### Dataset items

.....

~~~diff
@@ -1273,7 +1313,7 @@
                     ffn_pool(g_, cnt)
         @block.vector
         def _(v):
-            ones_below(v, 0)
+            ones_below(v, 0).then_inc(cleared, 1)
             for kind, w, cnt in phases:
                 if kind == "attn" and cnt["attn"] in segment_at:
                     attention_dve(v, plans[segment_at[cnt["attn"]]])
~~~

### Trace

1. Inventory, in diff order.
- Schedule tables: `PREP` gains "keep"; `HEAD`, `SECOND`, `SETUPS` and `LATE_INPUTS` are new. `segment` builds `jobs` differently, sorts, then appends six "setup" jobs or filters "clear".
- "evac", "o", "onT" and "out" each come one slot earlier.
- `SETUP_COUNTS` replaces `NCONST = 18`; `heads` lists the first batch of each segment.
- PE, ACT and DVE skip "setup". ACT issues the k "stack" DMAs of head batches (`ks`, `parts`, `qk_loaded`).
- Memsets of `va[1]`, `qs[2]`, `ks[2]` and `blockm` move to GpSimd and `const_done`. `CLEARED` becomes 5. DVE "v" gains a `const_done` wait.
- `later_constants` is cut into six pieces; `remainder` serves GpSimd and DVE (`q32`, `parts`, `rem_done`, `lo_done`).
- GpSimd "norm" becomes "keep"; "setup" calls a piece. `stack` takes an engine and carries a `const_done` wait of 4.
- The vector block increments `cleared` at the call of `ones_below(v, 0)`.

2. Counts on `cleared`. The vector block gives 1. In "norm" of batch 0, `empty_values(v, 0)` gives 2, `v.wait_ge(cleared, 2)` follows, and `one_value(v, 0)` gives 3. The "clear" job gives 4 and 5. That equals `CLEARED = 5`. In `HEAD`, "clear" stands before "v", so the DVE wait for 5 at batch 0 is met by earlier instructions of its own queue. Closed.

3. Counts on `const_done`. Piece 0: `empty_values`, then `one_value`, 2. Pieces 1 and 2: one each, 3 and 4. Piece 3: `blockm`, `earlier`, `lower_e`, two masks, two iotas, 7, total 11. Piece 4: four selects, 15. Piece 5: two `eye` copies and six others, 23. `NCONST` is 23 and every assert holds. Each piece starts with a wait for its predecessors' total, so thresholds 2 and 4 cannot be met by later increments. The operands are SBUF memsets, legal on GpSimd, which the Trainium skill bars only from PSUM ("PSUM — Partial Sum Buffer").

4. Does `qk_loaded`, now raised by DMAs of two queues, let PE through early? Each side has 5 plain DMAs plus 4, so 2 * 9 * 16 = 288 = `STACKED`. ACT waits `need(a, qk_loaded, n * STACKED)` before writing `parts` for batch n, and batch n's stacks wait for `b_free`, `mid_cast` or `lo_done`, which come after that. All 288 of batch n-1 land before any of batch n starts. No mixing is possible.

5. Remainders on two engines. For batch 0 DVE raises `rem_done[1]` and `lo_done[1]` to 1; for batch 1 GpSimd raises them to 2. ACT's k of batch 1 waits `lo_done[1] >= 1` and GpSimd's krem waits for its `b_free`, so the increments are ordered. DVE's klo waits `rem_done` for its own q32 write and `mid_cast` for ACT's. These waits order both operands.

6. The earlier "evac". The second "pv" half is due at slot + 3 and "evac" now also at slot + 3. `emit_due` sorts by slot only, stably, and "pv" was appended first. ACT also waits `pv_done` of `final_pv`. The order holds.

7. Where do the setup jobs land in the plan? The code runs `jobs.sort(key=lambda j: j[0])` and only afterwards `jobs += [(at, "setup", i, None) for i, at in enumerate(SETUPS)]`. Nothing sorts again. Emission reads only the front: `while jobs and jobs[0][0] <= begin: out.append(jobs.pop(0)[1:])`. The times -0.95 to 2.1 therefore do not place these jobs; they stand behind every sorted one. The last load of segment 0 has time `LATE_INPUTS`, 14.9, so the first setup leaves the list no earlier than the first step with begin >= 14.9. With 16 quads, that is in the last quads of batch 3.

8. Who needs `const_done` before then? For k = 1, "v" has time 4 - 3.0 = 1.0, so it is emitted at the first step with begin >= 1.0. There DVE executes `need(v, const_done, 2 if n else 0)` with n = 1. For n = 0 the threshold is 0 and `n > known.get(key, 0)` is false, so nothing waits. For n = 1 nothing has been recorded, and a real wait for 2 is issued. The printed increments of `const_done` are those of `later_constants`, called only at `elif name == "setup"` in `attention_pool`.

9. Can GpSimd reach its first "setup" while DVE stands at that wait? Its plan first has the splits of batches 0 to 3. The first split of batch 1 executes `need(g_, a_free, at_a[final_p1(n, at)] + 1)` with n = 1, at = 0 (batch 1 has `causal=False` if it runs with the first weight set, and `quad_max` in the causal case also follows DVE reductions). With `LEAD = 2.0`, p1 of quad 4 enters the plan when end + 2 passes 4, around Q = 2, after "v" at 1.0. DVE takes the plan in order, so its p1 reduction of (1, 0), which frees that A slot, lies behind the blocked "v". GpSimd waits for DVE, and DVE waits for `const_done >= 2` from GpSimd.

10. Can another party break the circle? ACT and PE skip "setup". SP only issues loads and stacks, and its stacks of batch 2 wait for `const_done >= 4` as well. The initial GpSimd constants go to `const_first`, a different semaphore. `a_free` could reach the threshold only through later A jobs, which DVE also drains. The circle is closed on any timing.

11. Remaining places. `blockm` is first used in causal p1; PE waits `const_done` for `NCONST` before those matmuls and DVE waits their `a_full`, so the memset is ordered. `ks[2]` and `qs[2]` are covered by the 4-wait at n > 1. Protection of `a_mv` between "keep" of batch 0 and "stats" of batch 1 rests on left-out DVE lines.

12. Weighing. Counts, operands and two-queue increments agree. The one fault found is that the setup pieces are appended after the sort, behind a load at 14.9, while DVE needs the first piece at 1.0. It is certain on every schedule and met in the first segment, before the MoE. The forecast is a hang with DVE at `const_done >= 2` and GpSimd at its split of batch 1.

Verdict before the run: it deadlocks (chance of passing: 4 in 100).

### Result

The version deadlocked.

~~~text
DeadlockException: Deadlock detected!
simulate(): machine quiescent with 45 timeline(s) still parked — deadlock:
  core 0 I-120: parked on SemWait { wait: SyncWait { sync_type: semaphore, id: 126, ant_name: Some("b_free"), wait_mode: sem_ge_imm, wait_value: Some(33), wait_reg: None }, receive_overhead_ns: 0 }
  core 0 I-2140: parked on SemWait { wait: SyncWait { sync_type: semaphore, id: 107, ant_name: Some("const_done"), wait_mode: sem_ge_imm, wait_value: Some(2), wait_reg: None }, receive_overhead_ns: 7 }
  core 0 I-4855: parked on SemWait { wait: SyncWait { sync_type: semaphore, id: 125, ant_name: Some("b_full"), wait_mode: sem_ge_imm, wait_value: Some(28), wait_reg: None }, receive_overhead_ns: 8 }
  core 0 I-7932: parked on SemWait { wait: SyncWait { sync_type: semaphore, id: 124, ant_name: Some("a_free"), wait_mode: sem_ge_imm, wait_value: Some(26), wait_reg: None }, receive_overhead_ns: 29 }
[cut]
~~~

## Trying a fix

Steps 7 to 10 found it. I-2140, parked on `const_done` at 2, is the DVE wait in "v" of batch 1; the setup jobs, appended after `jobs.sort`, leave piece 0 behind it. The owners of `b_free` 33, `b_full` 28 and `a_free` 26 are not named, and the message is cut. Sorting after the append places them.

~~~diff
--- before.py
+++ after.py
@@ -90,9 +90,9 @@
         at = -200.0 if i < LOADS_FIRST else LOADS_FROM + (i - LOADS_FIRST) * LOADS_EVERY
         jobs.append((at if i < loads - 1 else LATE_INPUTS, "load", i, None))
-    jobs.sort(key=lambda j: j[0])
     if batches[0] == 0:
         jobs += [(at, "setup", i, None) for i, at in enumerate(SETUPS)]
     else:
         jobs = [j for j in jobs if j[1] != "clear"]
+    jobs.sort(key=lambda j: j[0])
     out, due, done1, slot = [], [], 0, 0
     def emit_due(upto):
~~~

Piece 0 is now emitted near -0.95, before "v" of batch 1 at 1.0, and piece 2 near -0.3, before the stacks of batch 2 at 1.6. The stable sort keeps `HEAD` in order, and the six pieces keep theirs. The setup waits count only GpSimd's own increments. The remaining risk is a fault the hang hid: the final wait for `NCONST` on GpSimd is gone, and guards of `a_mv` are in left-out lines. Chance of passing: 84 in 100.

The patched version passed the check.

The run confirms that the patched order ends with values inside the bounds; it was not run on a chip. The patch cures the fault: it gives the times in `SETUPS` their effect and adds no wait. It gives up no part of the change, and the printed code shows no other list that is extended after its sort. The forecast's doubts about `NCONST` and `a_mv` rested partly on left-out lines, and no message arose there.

.....

### INSTRUCTIONS FOR THE TASK
Taking the entries above, write out exactly the lines starting with the line containing "DeadlockException: Deadlock detected!" and going on through the line containing "core 0 I-2140: parked", both included, and nothing else.

### ANSWER TO THE PROBLEM
DeadlockException: Deadlock detected!
simulate(): machine quiescent with 45 timeline(s) still parked — deadlock:
  core 0 I-120: parked on SemWait { wait: SyncWait { sync_type: semaphore, id: 126, ant_name: Some("b_free"), wait_mode: sem_ge_imm, wait_value: Some(33), wait_reg: None }, receive_overhead_ns: 0 }
  core 0 I-2140: parked on SemWait { wait: SyncWait { sync_type: semaphore, id: 107, ant_name: Some("const_done"), wait_mode: sem_ge_imm, wait_value: Some(2), wait_reg: None }, receive_overhead_ns: 7 }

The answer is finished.